I ran a quick preliminary check. It looks like the correlation of dispersions diverges quickly when the min rowSums is raised from 1,10,100 (for 100 samples: 70 ASD, 30 TD). So for genes with a base mean > 1 there is little cohesion between the separate assessments. Let me get an example gene.

> cutoff=1
> tmp0=DESeq::newcountdataset ( conditions=dds_tmp$dx_clean)(counts(dds_tmp)[rowSums(counts(dds_tmp))>cutoff,]) > tmp0=DESeq::estimateSizeFactors(tmp0) > tmp12 = DESeq::estimateDispersions( tmp0 ,method = "per-condition" ) > tmp22 = DESeq::estimateDispersions( tmp0 ,method = "pooled" ) >cor(data.matrix(data.frame(disp1=tmp12@featureData@data$disp_1,disp2=tmp12@featureData@data$disp_2,pooled=tmp22@featureData@data$disp_pooled)),method='pearson')

disp1     disp2    pooled
disp1  1.0000000 0.9672386 0.9907651
disp2  0.9672386 1.0000000 0.9759009
pooled 0.9907651 0.9759009 1.0000000

>
> cutoff=10
> tmp0=DESeq::newcountdataset ( conditions=dds_tmp$dx_clean)(counts(dds_tmp)[rowSums(counts(dds_tmp))>cutoff,]) > tmp0=DESeq::estimateSizeFactors(tmp0) > tmp12 = DESeq::estimateDispersions( tmp0 ,method = "per-condition" ) > tmp22 = DESeq::estimateDispersions( tmp0 ,method = "pooled" ) cor(data.matrix(data.frame(disp1=tmp12@featureData@data$disp_1,disp2=tmp12@featureData@data$disp_2,pooled=tmp22@featureData@data$disp_pooled)),method='pearson')
disp1     disp2    pooled
disp1  1.0000000 0.8870488 0.9557692
disp2  0.8870488 1.0000000 0.9216594
pooled 0.9557692 0.9216594 1.0000000

>
> cutoff=100
> tmp0=DESeq::newcountdataset ( conditions=dds_tmp$dx_clean)(counts(dds_tmp)[rowSums(counts(dds_tmp))>cutoff,]) > tmp0=DESeq::estimateSizeFactors(tmp0) > tmp12 = DESeq::estimateDispersions( tmp0 ,method = "per-condition" ) > tmp22 = DESeq::estimateDispersions( tmp0 ,method = "pooled" ) >cor(data.matrix(data.frame(disp1=tmp12@featureData@data$disp_1,disp2=tmp12@featureData@data$disp_2,pooled=tmp22@featureData@data$disp_pooled)),method='pearson')

disp1     disp2    pooled
disp1  1.0000000 0.6627738 0.8129001
disp2  0.6627738 1.0000000 0.8345221
pooled 0.8129001 0.8345221 1.0000000

I'd use DESeq2 to estimate the gene's dispersions for each group, these are more accurate per gene than DESeq. See instructions in my previous answer. And then I'm mostly interested in the difference for individual genes and the plotCounts() figure.

Hi Michael - Is there a cut off for differences in dispersions as to whether the contrast function is suitable to use over testing pairwise groups by inputting the pairs of data in independently?

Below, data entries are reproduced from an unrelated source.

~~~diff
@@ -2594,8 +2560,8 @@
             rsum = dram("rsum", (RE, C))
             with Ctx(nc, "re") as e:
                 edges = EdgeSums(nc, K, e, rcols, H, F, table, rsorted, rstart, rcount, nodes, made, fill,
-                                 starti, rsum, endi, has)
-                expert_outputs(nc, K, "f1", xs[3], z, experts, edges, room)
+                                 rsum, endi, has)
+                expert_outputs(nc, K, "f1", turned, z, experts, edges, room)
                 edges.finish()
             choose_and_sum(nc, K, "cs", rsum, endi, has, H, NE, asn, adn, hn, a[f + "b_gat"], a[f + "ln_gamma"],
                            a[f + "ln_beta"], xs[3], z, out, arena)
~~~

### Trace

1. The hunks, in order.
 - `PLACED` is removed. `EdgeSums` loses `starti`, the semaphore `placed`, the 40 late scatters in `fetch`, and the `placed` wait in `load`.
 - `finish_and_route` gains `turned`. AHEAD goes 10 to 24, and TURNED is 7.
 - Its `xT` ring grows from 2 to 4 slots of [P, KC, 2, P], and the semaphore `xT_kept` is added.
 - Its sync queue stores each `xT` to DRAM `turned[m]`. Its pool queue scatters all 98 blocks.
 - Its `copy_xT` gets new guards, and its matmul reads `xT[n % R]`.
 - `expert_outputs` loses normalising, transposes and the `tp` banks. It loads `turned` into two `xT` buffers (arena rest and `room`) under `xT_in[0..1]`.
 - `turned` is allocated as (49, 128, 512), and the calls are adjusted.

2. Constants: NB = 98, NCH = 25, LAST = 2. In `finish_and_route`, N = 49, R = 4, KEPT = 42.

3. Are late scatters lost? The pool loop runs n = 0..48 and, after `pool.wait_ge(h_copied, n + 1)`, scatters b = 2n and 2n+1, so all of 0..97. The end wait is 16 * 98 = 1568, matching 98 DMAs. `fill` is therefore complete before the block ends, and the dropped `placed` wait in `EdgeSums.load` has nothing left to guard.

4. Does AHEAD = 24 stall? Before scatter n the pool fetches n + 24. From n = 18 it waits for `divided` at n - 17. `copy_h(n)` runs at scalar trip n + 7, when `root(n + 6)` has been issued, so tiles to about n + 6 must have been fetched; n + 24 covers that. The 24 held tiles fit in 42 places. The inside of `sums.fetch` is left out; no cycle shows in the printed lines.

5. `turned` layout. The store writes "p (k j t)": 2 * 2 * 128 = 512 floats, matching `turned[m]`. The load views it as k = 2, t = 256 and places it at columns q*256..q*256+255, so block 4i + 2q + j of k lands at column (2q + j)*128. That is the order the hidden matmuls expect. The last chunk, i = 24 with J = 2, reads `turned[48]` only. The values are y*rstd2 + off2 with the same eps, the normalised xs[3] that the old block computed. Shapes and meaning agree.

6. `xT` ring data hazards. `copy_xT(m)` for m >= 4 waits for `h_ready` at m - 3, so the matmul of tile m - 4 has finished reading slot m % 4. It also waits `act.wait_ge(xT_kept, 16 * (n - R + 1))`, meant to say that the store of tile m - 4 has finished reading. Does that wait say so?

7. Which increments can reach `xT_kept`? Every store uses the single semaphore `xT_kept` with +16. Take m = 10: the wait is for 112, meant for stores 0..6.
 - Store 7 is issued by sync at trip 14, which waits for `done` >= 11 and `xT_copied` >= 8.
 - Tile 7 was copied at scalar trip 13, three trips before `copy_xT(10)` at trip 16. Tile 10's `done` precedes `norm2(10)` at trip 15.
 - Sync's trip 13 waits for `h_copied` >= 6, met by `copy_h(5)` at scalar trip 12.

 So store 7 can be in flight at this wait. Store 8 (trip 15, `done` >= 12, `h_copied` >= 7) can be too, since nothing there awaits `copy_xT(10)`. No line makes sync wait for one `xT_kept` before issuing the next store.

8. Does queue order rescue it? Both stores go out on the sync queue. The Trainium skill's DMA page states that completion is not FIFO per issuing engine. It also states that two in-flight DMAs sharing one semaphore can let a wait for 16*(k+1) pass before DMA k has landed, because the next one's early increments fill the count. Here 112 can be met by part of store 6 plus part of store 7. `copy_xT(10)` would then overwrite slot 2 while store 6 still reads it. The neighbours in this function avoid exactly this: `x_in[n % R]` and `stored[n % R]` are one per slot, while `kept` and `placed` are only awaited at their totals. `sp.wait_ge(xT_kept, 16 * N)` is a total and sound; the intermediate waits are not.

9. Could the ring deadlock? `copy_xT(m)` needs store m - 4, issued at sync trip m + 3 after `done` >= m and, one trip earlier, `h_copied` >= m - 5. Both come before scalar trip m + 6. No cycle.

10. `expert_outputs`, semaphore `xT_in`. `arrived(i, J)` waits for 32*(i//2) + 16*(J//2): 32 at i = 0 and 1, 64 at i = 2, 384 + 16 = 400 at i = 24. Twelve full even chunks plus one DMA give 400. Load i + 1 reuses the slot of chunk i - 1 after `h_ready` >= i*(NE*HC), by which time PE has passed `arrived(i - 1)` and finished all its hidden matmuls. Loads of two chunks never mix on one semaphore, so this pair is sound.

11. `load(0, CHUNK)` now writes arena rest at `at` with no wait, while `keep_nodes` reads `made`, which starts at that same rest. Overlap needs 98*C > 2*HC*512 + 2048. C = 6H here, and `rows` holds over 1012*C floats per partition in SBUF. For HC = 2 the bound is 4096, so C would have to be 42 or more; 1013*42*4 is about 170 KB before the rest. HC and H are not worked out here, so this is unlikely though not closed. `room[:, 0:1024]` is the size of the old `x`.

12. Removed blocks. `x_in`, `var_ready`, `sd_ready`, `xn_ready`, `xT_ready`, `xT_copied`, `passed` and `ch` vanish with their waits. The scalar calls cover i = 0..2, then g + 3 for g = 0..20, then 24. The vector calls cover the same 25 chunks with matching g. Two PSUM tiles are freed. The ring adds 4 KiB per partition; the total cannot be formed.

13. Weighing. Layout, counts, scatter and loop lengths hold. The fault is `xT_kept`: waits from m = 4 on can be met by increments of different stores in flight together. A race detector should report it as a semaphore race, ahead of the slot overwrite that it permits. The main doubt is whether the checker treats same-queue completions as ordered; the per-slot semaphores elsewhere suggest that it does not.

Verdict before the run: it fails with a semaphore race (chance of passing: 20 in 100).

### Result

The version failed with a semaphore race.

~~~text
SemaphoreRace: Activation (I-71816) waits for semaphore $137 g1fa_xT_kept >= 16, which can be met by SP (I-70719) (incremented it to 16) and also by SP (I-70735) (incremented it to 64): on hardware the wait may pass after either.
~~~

No strict cutoff. Take a look at the PCA plot and see if the pairs are very different. You can make the plot and post an image here (using imgur.com for example) if you like.

​This was the pca created from logtransformed data using blind = FALSE to make sure biological variation from treatment was not smoothed out excessively. Colours are the experimental treatment groups (i.e. 5 replicates per treatment). I think that the dispersal is too varied and independent pairwise comparison would be best. Thank you again for all your advice.